Husband has plasmablastic lymphoma

Hi everyone:  Thanks for letting me join this group, even though I'm in New Mexico, USA.  I saw some of your very helpful posts while searching for help on the internet.  My husband had sinus surgery to remove some polyps, and the tissue is positive for plasmablastic lymphoma.  The research articles I've seen are very discouraging.  He's now gone through all the tests and we see the oncologist tomorrow.  He doesn't even have any symptoms!!  It's hard to believe.

I feel like I'm in suspended animation.  I'm walking through my day, numb and trying not to cry.  I know they tell you "don't go to the funeral today" when you get a diagnosis like this, but to enjoy what time you have left.  How do you turn off the faucet of fear, so you can do that?

I feel for all of you going through this.

Thanks

  • Hi Aggiegirl,

    Welcome to the boards.

    I take it this is the first visit with the oncologist?  I won't assume your frequenting 'Dr. Google' but obviously advice as to be careful what you read online stands even when it is serious medical journals (unless your medical understanding is very good of course).
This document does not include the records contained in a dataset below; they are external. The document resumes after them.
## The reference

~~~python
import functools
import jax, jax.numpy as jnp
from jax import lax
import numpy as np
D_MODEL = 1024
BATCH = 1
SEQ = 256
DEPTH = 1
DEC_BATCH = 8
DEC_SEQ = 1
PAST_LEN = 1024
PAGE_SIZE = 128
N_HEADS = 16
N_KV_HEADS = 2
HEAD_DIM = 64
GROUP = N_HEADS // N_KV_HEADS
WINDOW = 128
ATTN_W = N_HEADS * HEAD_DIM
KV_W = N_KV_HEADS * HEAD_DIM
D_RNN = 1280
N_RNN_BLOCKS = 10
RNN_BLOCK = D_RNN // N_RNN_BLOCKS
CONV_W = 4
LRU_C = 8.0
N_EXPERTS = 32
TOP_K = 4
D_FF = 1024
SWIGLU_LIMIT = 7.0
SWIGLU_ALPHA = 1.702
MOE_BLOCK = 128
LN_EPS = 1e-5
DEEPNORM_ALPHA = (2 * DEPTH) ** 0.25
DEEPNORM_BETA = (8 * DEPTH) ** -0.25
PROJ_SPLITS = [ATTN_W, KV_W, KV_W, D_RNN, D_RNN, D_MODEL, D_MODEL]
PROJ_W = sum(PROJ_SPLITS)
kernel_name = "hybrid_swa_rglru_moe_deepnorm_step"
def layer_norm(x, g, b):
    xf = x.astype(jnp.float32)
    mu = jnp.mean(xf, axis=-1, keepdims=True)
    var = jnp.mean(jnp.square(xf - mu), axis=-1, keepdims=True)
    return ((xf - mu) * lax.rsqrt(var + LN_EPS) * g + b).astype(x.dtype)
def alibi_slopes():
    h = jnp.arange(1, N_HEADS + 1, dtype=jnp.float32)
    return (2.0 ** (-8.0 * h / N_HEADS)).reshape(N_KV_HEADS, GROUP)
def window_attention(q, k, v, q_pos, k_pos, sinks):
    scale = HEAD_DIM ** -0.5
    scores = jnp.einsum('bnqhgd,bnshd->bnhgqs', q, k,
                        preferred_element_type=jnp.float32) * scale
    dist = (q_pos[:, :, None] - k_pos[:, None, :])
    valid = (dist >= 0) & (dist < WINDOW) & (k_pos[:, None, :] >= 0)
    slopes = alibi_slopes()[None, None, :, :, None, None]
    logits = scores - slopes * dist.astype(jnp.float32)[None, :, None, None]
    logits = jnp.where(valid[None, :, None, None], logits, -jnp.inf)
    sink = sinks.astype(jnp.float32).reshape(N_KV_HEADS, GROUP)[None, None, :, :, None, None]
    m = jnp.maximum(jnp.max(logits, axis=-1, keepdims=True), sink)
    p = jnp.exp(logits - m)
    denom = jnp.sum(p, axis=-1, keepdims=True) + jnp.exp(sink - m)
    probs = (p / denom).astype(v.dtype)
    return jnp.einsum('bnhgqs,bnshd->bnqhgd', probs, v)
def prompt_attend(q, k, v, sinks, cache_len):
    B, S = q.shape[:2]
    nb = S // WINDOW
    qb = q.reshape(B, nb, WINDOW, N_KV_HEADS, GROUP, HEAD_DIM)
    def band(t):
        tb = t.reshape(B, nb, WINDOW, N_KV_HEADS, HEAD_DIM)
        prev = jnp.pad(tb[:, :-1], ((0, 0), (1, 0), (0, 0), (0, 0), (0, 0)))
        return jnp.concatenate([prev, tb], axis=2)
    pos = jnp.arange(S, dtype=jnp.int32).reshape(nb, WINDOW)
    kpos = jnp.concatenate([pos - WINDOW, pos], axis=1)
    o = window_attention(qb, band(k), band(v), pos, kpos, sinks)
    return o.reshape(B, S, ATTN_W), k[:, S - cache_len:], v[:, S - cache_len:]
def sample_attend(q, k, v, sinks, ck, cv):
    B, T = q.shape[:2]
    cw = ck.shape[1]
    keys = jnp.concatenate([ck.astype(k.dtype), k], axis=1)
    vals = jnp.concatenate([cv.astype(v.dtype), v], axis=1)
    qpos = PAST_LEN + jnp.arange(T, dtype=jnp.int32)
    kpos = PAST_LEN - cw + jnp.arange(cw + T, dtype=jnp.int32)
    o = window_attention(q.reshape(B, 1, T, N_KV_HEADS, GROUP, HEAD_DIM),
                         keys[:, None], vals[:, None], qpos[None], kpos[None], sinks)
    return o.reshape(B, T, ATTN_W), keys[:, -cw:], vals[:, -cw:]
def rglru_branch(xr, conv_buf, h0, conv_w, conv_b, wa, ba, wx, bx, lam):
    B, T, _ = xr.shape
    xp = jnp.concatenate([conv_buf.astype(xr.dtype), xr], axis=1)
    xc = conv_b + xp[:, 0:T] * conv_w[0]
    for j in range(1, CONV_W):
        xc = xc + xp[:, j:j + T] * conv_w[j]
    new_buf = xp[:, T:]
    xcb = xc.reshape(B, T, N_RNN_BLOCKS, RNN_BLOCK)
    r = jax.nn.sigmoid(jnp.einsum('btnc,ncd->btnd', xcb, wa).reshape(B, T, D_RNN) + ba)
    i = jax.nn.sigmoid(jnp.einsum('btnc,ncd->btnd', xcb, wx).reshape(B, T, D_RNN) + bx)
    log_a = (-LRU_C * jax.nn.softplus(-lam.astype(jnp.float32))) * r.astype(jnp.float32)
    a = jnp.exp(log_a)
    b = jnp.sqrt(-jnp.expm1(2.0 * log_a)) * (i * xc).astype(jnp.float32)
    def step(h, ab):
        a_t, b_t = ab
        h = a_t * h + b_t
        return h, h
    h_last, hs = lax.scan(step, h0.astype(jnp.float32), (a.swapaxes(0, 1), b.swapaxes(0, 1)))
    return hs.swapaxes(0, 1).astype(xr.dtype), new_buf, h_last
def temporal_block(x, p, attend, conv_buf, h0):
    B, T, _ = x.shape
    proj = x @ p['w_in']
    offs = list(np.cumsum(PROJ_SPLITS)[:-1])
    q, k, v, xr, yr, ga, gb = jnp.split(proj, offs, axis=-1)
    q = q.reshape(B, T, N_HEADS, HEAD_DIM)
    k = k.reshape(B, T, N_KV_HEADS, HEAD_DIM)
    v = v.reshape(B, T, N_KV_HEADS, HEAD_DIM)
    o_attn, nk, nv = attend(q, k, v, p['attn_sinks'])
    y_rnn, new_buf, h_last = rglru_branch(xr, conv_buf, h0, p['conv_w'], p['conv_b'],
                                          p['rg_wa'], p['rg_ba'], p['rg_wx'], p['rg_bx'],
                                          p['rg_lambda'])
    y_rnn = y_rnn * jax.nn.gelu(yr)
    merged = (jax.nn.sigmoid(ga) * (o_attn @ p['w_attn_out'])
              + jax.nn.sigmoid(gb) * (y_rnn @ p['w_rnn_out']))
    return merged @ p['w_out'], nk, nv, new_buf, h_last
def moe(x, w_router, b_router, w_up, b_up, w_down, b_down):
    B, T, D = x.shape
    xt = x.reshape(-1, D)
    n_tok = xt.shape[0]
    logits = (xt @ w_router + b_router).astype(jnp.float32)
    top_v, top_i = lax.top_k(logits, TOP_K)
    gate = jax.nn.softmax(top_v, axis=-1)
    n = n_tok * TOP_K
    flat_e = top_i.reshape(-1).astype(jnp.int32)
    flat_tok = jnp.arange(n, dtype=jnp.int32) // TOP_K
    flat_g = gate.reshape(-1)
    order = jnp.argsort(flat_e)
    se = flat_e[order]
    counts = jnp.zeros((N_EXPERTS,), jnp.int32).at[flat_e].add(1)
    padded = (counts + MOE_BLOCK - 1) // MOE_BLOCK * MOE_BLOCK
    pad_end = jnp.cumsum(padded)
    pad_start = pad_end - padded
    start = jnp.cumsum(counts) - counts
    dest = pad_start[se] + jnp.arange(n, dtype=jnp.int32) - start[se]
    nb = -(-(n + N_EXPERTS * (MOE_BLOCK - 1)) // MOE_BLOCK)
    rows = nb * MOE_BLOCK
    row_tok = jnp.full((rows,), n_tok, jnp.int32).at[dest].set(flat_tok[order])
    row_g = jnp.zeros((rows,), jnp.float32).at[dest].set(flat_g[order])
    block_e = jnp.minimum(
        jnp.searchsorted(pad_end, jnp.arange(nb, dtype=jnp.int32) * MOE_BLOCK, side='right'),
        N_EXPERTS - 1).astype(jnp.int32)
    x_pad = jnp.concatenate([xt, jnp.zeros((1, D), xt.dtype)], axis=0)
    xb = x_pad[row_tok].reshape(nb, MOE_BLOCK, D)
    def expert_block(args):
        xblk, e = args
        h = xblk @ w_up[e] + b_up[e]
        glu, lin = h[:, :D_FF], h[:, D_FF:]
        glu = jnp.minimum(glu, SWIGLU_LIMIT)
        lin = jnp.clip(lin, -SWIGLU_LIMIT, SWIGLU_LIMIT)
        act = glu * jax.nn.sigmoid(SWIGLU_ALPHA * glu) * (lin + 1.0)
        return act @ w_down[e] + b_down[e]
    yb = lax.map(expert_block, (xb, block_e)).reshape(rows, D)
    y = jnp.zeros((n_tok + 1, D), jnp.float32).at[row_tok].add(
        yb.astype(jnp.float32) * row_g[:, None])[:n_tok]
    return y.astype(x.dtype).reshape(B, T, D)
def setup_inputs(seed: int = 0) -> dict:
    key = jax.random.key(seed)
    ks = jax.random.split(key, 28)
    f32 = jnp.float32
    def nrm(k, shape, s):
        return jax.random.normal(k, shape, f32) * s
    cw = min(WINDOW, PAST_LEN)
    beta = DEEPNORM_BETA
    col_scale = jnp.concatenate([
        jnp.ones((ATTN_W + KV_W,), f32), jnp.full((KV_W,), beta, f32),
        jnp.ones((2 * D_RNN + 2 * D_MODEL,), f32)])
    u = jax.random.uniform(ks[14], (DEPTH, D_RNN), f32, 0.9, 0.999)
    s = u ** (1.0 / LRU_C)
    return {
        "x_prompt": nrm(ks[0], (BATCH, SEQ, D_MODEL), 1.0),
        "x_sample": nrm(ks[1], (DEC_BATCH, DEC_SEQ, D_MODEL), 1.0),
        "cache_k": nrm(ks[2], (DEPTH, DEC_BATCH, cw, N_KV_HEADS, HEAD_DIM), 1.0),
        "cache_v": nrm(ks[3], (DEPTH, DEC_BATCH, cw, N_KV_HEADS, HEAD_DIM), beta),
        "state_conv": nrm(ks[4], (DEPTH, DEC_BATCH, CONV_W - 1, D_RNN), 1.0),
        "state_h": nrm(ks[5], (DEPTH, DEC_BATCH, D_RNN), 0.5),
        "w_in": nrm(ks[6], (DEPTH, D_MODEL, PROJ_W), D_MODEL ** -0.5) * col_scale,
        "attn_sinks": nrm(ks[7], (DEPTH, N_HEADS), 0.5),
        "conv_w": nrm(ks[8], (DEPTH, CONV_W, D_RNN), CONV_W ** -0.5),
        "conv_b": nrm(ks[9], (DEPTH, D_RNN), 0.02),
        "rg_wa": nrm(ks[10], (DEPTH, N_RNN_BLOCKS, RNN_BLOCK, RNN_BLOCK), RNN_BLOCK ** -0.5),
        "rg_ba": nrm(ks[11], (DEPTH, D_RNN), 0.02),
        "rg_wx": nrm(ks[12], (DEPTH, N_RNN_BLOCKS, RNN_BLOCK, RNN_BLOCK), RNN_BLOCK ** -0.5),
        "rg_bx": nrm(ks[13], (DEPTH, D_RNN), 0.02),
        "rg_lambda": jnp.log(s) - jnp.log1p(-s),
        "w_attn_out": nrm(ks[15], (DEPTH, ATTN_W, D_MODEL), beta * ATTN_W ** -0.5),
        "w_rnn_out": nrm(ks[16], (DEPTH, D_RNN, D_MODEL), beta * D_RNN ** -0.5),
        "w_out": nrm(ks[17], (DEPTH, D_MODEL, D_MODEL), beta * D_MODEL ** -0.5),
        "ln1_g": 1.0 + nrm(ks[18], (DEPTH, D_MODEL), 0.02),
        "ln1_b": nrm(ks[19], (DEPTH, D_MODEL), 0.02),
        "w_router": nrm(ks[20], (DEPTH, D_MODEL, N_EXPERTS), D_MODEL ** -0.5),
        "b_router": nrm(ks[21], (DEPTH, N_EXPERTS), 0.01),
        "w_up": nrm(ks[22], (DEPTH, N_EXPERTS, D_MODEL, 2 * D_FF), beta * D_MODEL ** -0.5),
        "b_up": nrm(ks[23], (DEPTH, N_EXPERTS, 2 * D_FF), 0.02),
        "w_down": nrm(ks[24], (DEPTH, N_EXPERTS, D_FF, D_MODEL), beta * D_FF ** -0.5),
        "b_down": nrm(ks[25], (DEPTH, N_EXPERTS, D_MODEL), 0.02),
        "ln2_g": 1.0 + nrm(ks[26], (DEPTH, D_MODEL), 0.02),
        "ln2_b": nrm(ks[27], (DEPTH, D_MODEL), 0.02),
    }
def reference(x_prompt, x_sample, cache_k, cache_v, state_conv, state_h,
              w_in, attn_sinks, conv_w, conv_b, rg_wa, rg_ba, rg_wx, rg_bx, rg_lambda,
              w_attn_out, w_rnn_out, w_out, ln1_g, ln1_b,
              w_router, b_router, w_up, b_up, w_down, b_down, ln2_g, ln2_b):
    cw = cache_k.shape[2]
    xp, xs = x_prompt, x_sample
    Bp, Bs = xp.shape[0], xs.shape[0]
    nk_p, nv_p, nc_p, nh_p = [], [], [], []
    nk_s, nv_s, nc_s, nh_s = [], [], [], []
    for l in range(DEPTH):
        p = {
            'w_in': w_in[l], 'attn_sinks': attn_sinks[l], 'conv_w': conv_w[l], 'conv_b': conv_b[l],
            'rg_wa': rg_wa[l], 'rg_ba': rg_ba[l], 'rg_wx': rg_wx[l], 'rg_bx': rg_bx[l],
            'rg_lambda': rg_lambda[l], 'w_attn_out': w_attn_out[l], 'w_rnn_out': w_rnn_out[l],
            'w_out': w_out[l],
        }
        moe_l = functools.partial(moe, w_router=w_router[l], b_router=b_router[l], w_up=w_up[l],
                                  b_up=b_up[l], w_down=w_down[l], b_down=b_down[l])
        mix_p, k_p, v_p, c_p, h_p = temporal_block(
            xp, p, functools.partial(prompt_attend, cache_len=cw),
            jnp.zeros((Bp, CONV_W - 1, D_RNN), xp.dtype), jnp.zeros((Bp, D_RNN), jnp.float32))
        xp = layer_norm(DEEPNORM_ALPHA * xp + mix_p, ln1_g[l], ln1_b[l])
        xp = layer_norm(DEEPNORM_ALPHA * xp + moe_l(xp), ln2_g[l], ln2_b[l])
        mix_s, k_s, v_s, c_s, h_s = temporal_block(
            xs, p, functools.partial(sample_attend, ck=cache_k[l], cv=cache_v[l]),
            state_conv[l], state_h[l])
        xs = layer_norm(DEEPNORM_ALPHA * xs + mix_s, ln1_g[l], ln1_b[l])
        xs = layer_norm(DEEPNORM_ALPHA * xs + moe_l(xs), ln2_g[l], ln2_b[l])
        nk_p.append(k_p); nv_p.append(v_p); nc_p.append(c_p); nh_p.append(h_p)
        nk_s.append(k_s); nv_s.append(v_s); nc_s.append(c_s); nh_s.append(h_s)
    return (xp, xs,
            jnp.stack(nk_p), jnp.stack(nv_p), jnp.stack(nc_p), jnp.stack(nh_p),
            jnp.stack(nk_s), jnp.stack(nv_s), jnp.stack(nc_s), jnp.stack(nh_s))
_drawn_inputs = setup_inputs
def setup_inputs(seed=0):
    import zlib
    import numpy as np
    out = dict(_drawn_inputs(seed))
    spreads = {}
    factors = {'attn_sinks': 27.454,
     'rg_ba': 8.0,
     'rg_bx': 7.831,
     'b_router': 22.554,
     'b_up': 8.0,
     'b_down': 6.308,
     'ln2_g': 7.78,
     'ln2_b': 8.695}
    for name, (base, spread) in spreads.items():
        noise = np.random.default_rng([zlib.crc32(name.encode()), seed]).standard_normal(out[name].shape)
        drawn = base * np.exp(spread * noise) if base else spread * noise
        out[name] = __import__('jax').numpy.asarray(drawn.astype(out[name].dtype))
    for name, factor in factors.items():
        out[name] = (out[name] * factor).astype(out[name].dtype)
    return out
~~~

    I don't have your husband's diagnosis but got to stage 3 breast cancer with no symptoms (not even a palpable lump due to glandular tissue in both breasts) and it was only found because I was set in my head that I would not leave my GP's without a referral for early screening (I had a bad feeling and had twice in the last 5 years believed I had been referred for early screening but to no avail).  And that's the wonder of some cancers, they can have no symptoms until well down the line.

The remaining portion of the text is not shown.